● **Work instruction**: Wherever a line in the data holds the word "have", pull that line out.

● **Task input**:
▬▬▬▬▬▬▬▬▬▬

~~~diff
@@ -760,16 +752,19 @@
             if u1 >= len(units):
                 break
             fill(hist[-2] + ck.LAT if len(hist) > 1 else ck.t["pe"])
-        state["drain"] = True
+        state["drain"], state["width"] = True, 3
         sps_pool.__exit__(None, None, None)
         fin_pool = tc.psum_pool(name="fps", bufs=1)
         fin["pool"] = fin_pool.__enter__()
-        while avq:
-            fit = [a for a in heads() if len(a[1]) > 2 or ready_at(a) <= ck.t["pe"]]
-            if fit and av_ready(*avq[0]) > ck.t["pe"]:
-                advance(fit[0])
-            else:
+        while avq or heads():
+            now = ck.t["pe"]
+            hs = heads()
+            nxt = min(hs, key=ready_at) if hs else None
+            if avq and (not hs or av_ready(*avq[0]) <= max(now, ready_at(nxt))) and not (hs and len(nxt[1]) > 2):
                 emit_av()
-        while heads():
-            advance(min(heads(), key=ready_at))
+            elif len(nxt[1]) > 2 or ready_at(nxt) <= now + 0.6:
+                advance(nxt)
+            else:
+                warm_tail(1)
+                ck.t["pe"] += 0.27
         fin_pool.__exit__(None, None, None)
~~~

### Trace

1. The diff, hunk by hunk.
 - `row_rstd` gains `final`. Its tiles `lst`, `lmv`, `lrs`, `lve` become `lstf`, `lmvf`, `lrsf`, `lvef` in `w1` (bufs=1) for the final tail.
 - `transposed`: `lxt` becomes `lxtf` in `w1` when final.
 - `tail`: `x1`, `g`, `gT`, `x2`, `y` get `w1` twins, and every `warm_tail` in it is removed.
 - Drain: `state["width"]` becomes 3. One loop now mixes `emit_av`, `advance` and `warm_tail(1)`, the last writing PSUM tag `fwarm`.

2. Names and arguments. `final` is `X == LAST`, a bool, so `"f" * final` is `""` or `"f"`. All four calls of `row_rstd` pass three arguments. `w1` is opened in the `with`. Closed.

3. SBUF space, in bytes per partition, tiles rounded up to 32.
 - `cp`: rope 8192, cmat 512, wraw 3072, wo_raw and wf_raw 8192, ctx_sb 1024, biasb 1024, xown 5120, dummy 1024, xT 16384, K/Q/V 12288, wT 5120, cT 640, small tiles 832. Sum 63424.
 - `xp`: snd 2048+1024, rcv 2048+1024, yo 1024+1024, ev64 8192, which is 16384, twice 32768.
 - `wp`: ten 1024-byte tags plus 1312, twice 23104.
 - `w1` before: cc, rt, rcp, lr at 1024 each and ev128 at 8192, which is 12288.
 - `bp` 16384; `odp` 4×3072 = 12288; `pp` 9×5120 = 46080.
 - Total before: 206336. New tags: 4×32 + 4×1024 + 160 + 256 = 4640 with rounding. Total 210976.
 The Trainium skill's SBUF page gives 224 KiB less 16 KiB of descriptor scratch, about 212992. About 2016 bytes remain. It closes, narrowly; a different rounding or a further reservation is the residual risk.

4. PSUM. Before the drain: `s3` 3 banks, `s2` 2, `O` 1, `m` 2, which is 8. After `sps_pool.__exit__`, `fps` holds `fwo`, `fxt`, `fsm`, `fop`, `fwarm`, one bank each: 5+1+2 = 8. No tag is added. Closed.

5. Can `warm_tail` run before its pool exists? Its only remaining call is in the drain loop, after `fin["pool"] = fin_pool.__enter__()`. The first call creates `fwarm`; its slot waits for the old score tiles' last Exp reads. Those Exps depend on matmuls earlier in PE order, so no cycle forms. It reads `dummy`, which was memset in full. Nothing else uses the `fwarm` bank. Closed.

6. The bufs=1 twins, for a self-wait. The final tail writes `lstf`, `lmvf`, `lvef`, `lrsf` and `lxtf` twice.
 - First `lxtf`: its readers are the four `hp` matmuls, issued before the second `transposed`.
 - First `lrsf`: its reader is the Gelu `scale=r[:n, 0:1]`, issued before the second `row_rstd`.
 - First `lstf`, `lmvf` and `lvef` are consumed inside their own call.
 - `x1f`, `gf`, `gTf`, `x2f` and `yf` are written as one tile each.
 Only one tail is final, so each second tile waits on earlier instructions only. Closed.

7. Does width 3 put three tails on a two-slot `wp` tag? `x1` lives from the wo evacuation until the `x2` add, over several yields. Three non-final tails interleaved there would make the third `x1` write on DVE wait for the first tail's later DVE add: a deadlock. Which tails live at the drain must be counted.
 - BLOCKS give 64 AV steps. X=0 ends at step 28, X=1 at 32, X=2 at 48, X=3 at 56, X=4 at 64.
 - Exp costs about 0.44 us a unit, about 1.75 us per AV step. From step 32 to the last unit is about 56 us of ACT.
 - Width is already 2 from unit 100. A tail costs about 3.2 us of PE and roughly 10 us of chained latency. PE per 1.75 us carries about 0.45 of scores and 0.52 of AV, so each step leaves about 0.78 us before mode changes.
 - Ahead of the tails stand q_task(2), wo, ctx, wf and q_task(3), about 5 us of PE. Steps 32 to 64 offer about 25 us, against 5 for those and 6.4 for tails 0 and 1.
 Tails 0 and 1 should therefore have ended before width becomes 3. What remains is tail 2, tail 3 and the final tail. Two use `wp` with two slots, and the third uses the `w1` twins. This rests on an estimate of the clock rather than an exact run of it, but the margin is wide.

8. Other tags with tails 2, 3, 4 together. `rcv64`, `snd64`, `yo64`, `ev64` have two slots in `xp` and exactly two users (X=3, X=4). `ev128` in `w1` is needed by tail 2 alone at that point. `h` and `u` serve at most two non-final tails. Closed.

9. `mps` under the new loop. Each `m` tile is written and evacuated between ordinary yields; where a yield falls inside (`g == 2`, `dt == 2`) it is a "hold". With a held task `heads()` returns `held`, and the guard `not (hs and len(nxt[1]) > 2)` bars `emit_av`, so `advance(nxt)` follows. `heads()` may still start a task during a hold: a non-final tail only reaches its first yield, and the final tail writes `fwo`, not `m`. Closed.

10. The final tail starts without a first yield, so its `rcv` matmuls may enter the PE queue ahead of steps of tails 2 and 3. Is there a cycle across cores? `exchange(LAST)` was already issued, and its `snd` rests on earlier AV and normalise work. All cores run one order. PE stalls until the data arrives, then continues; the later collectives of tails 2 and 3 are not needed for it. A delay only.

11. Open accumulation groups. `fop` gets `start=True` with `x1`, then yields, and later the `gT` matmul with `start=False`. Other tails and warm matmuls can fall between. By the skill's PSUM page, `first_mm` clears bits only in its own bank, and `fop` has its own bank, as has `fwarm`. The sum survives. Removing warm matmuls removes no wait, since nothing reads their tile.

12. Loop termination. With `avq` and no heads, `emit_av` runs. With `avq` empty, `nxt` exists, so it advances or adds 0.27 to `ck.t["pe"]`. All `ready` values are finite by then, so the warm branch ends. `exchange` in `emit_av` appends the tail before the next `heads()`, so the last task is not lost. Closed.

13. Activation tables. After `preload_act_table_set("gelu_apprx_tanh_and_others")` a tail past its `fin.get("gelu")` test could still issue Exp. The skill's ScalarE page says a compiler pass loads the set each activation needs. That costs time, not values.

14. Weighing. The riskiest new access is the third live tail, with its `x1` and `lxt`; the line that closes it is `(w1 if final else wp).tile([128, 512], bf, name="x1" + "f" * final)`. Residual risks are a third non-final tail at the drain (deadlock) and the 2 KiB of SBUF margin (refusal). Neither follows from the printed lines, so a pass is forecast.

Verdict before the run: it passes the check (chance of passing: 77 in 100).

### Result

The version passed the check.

▬▬▬▬▬▬▬▬▬▬

● **Finished task**:
 Tails 0 and 1 should therefore have ended before width becomes 3. What remains is tail 2, tail 3 and the final tail. Two use `wp` with two slots, and the third uses the `w1` twins. This rests on an estimate of the clock rather than an exact run of it, but the margin is wide.
8. Other tags with tails 2, 3, 4 together. `rcv64`, `snd64`, `yo64`, `ev64` have two slots in `xp` and exactly two users (X=3, X=4). `ev128` in `w1` is needed by tail 2 alone at that point. `h` and `u` serve at most two non-final tails. Closed.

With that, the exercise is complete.